Ainsi, la notion de société segmentaire, annoncée plus haut, s’applique aussi bien aux différentes composantes sociales et culturelles de la nation, dans son ensemble, qu’à chaque sous-ensemble de ces composantes. Mais cette notion de société segmentaire, en ce moment précis de l’histoire politique de la Guinée, semble plus proche de la basse côte que des autres ensembles sociaux ou culturels.
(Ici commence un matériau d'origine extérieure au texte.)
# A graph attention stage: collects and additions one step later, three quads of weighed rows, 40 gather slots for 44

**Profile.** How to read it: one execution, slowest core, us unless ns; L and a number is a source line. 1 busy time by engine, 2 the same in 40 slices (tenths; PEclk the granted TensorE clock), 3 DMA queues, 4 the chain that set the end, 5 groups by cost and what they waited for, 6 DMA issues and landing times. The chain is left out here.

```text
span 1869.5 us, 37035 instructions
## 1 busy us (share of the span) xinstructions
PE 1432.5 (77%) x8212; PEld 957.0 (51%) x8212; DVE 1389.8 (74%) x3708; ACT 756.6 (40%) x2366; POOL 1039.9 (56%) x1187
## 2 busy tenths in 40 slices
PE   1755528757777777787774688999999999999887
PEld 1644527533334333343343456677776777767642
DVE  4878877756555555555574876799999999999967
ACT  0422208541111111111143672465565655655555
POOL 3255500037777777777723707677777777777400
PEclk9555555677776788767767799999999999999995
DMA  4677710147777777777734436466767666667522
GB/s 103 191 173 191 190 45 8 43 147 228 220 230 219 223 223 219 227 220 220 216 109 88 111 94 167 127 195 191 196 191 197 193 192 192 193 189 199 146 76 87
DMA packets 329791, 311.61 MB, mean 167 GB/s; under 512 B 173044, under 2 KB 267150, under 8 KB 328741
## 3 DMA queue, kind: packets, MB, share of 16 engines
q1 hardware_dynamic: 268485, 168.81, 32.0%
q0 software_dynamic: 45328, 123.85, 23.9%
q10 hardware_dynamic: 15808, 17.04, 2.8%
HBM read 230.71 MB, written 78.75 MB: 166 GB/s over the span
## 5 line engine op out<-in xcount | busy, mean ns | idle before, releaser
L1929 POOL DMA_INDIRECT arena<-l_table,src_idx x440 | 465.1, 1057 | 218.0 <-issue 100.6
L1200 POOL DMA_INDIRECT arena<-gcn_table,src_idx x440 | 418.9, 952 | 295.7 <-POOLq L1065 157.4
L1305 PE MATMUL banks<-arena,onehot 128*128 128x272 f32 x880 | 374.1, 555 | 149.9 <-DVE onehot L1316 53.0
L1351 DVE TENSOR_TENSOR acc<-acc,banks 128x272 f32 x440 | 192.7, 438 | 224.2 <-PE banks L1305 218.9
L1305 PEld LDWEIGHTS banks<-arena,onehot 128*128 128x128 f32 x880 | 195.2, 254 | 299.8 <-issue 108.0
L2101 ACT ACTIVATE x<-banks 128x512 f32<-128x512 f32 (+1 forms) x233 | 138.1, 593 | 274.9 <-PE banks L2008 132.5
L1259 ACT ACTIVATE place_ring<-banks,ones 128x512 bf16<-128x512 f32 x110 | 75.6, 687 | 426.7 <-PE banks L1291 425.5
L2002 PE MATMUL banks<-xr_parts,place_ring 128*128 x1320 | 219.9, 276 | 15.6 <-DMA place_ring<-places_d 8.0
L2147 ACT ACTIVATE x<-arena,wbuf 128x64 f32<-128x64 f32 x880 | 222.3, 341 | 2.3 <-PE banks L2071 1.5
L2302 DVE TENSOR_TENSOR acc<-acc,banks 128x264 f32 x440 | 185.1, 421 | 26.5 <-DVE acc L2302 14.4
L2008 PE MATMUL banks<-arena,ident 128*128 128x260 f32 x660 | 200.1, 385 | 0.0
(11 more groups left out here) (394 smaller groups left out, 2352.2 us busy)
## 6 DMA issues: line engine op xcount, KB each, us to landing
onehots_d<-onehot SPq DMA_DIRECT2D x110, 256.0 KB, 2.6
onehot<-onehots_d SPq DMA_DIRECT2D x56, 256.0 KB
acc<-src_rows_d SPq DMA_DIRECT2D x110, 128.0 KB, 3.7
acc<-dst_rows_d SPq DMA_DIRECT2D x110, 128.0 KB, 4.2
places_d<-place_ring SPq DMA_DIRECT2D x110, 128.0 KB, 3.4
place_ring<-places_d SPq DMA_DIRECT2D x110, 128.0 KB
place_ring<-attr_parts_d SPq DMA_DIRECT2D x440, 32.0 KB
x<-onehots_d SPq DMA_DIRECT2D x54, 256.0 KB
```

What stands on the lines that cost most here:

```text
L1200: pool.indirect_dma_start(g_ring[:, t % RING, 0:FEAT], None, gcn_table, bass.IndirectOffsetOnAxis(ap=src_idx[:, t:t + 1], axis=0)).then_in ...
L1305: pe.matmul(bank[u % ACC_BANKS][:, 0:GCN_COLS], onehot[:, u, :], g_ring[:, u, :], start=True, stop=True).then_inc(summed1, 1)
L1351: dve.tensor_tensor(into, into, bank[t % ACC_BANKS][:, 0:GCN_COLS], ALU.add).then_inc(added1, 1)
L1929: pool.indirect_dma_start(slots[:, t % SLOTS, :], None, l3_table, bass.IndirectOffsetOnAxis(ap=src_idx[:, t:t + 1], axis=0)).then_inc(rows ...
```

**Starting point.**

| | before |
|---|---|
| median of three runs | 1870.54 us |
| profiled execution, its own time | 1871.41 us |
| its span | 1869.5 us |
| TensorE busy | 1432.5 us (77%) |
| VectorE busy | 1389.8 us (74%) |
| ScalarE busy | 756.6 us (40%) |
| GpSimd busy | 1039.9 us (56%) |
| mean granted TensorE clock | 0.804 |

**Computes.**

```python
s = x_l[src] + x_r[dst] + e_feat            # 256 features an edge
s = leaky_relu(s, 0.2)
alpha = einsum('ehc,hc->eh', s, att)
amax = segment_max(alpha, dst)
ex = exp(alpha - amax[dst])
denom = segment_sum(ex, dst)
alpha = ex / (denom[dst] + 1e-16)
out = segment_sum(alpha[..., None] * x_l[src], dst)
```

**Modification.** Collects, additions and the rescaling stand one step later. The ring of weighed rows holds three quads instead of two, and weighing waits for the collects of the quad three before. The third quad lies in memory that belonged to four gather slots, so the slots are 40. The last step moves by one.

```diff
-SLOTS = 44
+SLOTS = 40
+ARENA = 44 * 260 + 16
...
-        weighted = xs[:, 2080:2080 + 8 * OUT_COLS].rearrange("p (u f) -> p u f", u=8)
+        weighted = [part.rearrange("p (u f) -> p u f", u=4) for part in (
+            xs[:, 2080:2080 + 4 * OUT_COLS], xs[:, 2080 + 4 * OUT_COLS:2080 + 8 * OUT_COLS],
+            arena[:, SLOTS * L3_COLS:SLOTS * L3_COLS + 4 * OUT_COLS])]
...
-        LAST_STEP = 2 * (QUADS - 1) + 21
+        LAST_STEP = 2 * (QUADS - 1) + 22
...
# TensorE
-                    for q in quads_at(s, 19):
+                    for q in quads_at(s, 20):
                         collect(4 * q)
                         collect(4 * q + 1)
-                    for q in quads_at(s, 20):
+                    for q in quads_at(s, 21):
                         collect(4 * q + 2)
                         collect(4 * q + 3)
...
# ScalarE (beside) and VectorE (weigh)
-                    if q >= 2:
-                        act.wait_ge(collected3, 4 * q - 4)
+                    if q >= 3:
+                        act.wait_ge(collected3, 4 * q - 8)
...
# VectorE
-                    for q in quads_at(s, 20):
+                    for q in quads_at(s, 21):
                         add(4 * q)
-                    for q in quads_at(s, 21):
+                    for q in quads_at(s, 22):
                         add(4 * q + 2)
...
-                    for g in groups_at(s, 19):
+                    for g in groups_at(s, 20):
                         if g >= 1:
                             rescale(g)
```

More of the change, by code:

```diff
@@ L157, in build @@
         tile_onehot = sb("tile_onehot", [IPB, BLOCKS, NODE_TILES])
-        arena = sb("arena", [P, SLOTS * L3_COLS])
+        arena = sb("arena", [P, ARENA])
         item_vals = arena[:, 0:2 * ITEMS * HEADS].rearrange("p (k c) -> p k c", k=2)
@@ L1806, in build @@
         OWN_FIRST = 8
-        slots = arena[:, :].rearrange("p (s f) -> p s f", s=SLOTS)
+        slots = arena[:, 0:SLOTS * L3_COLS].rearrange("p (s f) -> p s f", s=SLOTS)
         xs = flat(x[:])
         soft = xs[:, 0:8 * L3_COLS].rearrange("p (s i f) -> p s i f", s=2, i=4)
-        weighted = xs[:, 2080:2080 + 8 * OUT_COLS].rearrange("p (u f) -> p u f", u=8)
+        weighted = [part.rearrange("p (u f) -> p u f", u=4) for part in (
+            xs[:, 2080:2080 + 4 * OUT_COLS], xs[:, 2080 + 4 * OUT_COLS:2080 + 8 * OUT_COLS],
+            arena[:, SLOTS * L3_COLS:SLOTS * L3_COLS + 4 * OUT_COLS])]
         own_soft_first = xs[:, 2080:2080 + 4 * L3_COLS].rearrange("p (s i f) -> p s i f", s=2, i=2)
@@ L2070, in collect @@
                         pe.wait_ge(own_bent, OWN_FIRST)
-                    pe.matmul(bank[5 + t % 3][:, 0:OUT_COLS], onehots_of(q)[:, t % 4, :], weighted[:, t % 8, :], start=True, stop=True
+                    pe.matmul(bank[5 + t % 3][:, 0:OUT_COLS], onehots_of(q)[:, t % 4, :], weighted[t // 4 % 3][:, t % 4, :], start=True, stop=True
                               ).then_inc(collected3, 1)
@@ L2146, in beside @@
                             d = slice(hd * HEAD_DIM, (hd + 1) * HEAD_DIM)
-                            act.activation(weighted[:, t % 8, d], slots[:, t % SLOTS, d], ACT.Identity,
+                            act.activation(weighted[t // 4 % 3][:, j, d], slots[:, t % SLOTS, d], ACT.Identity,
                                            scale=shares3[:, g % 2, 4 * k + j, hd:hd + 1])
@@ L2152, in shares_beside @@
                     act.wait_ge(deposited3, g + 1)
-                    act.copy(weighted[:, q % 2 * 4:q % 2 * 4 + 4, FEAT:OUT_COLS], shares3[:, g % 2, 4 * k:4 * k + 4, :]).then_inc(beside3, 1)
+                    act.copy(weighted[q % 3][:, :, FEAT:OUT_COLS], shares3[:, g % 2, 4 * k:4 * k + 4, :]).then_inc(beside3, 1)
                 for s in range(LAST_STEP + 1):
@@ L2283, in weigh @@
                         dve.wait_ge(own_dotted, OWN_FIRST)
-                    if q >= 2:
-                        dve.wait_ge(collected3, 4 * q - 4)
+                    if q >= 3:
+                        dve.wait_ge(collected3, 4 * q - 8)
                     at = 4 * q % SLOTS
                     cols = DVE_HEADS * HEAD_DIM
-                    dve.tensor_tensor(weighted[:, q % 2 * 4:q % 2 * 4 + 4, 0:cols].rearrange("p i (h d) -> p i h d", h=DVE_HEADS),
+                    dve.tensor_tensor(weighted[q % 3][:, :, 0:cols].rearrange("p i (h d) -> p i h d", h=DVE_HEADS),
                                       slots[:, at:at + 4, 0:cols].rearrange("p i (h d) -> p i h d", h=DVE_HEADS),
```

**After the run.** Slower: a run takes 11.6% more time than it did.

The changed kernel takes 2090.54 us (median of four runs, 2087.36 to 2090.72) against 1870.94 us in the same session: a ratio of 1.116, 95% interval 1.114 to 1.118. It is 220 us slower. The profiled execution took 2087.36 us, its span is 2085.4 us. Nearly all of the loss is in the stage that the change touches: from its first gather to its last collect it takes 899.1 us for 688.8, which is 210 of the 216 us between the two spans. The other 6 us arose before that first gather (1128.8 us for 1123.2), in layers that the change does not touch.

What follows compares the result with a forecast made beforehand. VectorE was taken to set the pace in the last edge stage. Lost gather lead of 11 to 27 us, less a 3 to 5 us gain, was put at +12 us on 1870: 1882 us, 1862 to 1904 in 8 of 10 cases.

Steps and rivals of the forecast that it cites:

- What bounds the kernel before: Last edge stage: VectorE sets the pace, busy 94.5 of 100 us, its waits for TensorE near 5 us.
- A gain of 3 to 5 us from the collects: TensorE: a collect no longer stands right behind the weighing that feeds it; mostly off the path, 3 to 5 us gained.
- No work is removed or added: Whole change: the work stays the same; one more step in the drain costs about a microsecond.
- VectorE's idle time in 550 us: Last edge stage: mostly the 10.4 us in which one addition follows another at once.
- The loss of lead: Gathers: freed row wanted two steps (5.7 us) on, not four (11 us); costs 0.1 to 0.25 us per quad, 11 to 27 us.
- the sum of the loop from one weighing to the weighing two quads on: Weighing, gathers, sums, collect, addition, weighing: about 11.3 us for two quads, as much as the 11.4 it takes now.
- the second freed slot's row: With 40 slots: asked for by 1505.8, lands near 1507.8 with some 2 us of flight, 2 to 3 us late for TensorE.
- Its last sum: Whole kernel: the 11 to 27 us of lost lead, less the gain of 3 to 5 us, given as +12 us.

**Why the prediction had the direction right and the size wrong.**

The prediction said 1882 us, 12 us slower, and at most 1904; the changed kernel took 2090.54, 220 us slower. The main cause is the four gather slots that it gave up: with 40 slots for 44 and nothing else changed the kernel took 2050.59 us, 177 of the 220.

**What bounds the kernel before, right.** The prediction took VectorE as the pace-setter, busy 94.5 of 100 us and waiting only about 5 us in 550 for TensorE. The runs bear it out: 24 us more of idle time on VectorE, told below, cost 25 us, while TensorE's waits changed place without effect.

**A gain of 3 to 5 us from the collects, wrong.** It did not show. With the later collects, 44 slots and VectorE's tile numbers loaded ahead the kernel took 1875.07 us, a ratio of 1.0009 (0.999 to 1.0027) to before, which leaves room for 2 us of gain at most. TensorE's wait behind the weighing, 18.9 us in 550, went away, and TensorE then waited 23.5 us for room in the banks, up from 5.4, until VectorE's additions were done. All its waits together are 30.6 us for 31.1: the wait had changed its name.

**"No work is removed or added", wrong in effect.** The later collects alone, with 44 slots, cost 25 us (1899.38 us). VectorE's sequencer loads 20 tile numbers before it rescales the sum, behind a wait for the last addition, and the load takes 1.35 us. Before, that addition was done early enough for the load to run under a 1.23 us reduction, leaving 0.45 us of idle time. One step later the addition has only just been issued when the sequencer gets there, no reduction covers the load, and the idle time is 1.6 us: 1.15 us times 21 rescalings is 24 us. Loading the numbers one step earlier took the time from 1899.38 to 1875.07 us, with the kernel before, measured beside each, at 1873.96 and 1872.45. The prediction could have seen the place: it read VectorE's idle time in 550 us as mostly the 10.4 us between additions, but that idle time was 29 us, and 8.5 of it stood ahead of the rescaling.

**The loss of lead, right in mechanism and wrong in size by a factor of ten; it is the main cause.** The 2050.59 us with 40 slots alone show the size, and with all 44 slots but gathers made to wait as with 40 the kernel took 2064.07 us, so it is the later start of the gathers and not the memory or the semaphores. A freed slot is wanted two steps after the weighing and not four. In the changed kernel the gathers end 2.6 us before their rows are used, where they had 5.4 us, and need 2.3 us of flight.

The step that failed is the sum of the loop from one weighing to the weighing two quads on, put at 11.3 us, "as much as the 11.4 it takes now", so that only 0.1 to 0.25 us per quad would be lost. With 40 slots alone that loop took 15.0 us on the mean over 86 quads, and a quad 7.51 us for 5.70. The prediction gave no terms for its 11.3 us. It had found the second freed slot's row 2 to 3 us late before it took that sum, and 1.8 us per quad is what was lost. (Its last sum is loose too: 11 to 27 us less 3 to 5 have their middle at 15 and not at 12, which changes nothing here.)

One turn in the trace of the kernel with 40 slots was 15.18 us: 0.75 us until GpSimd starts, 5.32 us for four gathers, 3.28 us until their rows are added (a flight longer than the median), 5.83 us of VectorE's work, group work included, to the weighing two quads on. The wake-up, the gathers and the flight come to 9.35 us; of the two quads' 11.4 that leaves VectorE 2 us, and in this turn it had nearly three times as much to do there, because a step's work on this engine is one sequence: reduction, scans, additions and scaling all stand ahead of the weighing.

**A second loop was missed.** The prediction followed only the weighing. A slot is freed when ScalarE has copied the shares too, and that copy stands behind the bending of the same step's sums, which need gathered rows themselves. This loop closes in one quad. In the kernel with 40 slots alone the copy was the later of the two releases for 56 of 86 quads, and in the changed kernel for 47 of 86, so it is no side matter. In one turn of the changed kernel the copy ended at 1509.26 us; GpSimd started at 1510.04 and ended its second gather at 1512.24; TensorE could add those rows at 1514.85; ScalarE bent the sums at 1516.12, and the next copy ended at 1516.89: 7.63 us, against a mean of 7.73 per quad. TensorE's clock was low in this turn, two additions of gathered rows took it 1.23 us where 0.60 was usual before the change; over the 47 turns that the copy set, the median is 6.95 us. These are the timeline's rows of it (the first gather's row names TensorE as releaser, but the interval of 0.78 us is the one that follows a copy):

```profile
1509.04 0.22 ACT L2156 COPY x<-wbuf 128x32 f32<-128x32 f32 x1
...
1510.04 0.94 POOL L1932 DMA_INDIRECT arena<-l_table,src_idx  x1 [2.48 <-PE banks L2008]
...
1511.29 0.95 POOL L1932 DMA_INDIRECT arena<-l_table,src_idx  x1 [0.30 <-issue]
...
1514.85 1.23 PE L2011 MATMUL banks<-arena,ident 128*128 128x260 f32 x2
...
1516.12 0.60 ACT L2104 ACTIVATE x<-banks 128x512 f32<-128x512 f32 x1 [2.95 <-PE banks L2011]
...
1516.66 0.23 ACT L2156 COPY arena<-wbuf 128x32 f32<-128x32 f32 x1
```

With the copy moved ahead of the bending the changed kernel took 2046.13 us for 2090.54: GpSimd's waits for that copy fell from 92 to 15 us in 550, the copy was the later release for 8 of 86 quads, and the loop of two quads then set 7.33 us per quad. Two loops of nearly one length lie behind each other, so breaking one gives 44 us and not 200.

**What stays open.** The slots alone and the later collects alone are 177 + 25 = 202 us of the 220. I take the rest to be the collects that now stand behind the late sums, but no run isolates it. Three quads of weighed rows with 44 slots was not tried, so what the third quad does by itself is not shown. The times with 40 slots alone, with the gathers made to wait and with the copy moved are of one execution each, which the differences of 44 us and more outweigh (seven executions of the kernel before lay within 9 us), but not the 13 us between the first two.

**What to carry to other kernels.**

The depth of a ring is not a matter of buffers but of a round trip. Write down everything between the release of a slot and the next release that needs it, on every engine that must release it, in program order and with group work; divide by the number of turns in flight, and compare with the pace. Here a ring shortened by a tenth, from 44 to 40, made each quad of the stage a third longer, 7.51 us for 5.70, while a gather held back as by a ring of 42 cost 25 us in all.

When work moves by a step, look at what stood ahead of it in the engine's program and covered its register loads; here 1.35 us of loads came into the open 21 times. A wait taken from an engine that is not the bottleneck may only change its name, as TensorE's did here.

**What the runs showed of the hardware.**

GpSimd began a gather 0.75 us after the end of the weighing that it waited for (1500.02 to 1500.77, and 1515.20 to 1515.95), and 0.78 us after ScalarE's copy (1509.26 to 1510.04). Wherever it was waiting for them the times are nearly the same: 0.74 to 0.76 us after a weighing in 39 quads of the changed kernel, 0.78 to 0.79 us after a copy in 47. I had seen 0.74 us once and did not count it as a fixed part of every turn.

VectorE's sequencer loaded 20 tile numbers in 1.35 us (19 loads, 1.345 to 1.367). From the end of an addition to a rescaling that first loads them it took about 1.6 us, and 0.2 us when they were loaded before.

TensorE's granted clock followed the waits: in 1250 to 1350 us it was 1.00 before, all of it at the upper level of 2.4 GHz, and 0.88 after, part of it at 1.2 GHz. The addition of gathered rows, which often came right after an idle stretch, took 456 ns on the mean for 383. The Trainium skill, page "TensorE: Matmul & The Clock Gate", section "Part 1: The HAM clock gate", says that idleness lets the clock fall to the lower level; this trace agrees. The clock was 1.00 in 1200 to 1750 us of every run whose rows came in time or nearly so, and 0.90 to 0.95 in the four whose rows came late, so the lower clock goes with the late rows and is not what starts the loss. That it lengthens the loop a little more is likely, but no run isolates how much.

Pourtant, du moins à mon avis, l’unité de chaque composante géographique constitue un gage pour l’unité de la nation toute entière. Or, au regard des formations politiques de la Guinée, fondée sur des bases ethniques, donc culturelles ou géographiques, il est clair que seule la basse côte n’est pas encore parvenue à réaliser son unité pour une formation politique représentative et active. Et, à en croire Monsieur le Président de la République, le Professeur Alpha Condé, dans une métaphore qui édifie d’ailleurs, la Guinée est comme une voiture à quatre roues : La haute Guinée, la Moyenne Guinée, la Guinée Forestières et la Basse Guinée. Vous conviendrez avec moi que la « roue » Basse Guinée est absente. C’est pourquoi il faut la mettre en place pour que la voiture Guinée bouge pour une destination commune. Voilà pourquoi les fils de la basse côte se doivent de s’unir pour s’unifier, s’unifier pour une unité dynamique de l’organisation, en vue de compléter le nombre requis de roues pour la « voiture » Guinée.
Il s’agit, plus qu’une nécessité vitale, une exigence de la cohésion nationale. Pour s’en convaincre, c’est vrai, les réalités des récentes élections présidentielles ont démontré que la basse côte est la côte régulatrice des scrutins en Guinée. En effet, le Professeur Alpha Condé n’a-t-il pas fait une main tendue expresse à la basse Guinée ? La Haute Guinée reconnue comme le substrat des électeurs du candidat du RPG était-elle, à elle seule, capable de faire élire le Professeur ? « Laissez-moi rencontrer le Professeur. Il y’a plus d’une vingtaine d’années que vous êtes derrière le Professeur, il n’est pas arrivé au pouvoir. Nous, nous sommes venus pour le porter au pouvoir ». Ainsi s’exprimait Monsieur Mamadou Sylla FUTURELEC aux thuriféraires du RPG.
C’est pourquoi les fils de la basse côte se doivent de prendre conscience du fait qu’ils constitueraient, dans la réalisation d’une unité en tant que partie intégrante du « tout-nation », une force politique pesante autant que les autres communautés. C’est peut être ce qui explique toutes les interprétations, parfois tendancieuses, d’une volonté de mettre en place une formation politique et trouver un leader dont les qualités intrinsèques permettent le rassemblement des fils de la basse côte.
L’organisation politique de la basse côte doit exister. Il s’agit peut être d’un « égocentrisme », mais d’un égocentrisme autorisé, puisqu’il s’agit d’une attitude partagée par toutes les zones géographiques et aires culturelles de la Guinée. Ceci ressemble à ce que l’on appelait autrefois « Le racisme antiraciste », c'est-à-dire que si tu n’es pas quelque peu raciste, tu risques d’être victime du racisme des autres.
Nul n’ignore que le paysage politique de la Guinée reflète les différences sociales et naturelles des guinéens. L’existence et même « l’institutionnalisation » des coordinations régionales est une traduction expresse de cette évidence sociologique.